Monday, 27 June 2011

NBER papers on transport and labour economics

The NBER publish some good economics! Here are a couple of new working papers I liked the sound of :
Pounds that Kill: The External Costs of Vehicle Weight
Michael Anderson, Maximilian Auffhammer

Heavier vehicles are safer for their own occupants but more hazardous for the occupants of other vehicles. In this paper we estimate the increased probability of fatalities from being hit by a heavier vehicle in a collision. We show that, controlling for own-vehicle weight, being hit by a vehicle that is 1,000 pounds heavier results in a 47% increase in the baseline fatality probability. Estimation results further suggest that the fatality risk is even higher if the striking vehicle is a light truck (SUV, pickup truck, or minivan). We calculate that the value of the external risk generated by the gain in fleet weight since 1989 is approximately 27 cents per gallon of gasoline. We further calculate that the total fatality externality is roughly equivalent to a gas tax of $1.08 per gallon. We consider two policy options for internalizing this external cost: a gas tax and an optimal weight varying mileage tax. Comparing these options, we find that the cost is similar for most vehicles.

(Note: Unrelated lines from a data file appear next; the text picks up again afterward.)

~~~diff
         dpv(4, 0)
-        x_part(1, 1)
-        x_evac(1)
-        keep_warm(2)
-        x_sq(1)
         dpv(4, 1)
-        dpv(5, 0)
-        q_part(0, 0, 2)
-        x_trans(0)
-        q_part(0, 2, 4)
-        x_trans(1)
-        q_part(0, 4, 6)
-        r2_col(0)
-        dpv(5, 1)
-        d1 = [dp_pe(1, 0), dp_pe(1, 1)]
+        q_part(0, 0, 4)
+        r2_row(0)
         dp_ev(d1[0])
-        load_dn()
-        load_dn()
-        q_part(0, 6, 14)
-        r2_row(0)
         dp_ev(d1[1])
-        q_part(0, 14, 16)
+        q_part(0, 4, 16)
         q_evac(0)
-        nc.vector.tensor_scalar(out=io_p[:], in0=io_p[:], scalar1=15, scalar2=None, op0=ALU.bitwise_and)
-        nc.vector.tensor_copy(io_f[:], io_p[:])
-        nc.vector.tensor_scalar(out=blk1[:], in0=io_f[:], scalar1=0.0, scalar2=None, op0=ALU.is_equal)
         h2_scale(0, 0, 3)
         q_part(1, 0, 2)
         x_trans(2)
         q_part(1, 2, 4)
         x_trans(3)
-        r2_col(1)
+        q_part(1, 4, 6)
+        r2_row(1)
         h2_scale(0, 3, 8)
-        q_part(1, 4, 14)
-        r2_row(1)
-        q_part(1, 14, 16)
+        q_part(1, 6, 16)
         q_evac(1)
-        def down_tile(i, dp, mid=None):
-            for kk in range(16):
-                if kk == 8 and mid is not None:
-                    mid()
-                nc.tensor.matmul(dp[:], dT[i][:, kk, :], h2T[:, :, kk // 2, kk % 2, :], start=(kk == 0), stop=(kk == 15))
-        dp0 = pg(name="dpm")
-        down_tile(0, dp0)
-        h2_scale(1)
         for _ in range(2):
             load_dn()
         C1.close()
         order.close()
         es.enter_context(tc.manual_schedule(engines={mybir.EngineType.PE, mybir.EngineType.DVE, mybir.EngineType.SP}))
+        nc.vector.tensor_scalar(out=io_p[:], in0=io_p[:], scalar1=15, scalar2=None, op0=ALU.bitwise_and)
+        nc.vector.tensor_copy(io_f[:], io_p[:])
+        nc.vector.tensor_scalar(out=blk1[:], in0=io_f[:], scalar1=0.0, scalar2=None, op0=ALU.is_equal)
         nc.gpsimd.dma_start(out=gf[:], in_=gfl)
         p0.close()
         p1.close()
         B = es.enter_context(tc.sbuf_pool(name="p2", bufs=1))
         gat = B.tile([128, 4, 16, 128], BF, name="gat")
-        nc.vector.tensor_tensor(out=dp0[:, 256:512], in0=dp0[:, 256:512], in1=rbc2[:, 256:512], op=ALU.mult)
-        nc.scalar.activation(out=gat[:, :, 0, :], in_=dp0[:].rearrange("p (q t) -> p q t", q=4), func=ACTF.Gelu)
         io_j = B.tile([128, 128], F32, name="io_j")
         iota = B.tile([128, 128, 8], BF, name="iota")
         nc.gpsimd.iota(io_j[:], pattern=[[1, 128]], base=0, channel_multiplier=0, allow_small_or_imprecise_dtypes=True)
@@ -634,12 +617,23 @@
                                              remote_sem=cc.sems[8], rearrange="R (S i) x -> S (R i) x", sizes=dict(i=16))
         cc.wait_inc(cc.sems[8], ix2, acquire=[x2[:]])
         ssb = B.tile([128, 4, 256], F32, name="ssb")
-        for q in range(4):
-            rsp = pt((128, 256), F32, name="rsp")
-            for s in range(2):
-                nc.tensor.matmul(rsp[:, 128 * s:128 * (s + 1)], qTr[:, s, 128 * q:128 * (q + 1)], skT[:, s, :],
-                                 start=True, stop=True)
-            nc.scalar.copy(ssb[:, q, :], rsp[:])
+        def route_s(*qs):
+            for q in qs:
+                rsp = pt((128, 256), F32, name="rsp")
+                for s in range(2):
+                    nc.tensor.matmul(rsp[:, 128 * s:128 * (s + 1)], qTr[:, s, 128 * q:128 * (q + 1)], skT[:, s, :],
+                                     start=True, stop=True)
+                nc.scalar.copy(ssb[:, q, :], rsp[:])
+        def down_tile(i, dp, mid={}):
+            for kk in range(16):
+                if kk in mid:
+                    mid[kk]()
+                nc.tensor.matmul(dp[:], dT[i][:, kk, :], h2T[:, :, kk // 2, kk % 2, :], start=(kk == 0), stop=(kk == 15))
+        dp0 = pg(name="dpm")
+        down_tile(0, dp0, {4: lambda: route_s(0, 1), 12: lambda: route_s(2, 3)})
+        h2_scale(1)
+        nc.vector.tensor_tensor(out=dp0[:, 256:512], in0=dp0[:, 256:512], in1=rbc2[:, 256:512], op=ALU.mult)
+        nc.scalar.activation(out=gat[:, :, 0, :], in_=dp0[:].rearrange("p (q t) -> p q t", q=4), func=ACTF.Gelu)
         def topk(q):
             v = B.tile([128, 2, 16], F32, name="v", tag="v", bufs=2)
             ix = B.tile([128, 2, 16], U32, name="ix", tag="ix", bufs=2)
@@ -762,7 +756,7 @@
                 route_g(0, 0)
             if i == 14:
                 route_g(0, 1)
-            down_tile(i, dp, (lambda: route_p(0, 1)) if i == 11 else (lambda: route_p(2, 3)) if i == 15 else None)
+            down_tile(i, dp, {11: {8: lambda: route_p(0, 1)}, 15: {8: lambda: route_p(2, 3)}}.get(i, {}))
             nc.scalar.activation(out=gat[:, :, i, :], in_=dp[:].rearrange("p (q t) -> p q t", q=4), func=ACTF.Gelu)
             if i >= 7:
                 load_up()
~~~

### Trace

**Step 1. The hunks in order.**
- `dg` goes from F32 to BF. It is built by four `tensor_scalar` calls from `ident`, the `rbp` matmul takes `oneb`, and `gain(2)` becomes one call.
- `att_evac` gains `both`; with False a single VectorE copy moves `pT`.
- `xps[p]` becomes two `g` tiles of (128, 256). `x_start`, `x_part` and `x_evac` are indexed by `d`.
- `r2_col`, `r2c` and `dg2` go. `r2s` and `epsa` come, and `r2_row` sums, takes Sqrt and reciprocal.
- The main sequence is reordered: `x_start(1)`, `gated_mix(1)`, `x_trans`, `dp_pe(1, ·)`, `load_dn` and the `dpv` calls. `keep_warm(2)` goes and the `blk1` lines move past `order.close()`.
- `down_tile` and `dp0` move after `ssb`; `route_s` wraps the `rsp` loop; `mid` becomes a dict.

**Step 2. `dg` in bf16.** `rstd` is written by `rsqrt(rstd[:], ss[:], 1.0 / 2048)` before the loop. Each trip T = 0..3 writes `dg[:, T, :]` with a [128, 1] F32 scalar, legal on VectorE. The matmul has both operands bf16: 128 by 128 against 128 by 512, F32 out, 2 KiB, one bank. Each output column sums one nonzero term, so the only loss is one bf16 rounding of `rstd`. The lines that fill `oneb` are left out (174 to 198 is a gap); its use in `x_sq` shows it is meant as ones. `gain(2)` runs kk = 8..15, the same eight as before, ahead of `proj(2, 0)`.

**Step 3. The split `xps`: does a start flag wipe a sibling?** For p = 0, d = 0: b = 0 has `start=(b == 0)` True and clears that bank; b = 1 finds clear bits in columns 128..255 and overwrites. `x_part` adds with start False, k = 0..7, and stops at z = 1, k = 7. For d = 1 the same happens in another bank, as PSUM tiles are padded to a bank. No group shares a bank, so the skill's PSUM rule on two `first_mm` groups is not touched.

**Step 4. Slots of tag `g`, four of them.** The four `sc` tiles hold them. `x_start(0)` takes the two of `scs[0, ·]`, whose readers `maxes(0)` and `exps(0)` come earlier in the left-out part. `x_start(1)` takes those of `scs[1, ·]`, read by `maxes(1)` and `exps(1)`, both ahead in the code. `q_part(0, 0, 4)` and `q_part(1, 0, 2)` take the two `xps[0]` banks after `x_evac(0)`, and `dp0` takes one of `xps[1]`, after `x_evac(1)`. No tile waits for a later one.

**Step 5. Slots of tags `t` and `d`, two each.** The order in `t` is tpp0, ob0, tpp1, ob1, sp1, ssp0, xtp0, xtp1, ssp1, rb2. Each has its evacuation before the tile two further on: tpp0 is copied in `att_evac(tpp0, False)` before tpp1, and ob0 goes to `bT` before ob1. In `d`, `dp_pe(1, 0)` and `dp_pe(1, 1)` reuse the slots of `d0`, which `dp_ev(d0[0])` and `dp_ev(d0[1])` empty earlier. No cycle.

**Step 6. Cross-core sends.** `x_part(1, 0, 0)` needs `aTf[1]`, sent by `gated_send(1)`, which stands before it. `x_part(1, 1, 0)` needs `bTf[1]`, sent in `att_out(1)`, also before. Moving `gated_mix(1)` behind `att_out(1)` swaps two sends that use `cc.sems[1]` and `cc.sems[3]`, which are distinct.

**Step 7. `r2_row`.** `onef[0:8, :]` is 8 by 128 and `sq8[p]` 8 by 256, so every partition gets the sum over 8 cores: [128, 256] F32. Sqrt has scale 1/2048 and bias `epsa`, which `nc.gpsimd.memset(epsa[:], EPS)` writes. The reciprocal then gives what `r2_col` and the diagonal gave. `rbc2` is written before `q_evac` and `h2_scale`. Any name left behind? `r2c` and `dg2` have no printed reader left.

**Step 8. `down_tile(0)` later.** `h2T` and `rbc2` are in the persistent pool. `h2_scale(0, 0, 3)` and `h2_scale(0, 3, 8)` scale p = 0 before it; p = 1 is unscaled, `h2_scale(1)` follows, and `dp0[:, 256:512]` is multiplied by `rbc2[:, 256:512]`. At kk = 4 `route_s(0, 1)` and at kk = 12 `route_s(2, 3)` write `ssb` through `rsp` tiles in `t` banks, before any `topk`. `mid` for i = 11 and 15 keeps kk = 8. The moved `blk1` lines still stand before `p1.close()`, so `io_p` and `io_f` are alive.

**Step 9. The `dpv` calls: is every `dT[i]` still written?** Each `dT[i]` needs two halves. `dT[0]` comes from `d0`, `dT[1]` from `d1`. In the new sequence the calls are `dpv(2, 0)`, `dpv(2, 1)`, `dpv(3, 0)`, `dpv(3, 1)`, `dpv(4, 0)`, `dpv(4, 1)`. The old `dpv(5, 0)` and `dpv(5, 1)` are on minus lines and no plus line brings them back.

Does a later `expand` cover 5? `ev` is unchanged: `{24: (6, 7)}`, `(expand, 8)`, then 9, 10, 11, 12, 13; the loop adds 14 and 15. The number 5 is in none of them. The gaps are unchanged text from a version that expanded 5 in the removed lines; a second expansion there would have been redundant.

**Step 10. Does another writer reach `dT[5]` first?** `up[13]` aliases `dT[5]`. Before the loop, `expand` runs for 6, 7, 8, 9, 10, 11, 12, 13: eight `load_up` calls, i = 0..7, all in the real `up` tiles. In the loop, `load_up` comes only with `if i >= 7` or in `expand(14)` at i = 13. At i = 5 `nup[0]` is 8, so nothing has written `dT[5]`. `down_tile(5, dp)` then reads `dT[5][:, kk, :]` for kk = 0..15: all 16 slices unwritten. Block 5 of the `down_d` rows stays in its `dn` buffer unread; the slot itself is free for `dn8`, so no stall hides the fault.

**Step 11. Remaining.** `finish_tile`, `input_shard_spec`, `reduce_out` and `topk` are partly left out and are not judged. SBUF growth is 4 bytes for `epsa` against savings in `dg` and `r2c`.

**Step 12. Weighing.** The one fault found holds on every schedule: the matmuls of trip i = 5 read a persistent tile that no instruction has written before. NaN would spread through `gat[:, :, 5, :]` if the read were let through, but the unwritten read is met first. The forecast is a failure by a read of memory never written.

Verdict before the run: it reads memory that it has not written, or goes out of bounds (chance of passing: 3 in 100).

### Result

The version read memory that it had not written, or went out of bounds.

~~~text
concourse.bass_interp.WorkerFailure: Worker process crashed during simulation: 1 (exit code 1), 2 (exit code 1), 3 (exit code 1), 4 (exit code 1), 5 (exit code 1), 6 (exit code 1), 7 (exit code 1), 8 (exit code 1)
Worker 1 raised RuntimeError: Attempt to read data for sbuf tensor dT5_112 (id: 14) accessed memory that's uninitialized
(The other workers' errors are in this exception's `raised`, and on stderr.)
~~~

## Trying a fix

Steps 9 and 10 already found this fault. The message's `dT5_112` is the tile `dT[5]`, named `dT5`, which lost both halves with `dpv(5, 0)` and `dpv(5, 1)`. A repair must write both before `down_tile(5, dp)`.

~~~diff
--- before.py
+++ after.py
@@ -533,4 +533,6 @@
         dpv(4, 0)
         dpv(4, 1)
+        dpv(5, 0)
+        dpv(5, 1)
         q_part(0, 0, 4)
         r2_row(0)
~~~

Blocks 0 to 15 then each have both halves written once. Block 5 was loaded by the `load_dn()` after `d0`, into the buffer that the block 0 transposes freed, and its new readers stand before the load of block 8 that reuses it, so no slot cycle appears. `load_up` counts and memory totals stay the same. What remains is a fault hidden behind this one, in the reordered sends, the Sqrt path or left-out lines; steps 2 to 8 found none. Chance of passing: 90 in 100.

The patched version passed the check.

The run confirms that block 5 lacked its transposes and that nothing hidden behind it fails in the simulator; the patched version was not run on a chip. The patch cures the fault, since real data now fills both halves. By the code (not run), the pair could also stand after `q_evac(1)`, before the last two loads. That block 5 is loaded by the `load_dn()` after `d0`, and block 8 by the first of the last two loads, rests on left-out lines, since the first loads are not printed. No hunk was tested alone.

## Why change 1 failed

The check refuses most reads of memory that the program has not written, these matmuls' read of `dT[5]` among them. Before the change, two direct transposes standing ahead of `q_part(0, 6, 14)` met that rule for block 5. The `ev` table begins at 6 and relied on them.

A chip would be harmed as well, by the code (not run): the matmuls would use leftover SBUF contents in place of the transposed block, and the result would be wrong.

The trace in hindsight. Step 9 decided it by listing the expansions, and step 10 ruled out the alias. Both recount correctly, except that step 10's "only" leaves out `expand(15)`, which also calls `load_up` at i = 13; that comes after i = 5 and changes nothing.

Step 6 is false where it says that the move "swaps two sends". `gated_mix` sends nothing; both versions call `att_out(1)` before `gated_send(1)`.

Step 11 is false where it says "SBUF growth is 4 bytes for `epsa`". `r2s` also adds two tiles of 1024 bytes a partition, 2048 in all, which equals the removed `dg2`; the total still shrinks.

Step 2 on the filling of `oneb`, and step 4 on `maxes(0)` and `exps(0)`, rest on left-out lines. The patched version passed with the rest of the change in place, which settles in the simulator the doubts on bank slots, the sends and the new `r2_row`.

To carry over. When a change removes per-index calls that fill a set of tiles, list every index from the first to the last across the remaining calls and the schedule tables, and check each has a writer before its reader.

(See also my post on external accident risk)

The Incidence of Local Labor Demand Shocks
Matthew J. Notowidigdo

Low-skill workers are comparatively immobile: when labor demand slumps in a city, low-skill workers are disproportionately likely to remain to face declining wages and employment. This paper estimates the extent to which (falling) housing prices and (rising) social transfers can account for this fact using a spatial equilibrium model. Nonlinear reduced form estimates of the model using U.S. Census data document that positive labor demand shocks increase population more than negative shocks reduce population, this asymmetry is larger for low-skill workers, and such an asymmetry is absent for wages, housing values, and rental prices. GMM estimates of the full model suggest that the comparative immobility of low-skill workers is not due to higher mobility costs per se, but rather a lower incidence of adverse labor demand shocks.

In other words, policies that protect against unemployment and poverty also reduce mobility, which obviously doesn't mean the policies aren't worthwhile but does tend to increase the likelihood of both spatially concentrated and temporally extended unemployment.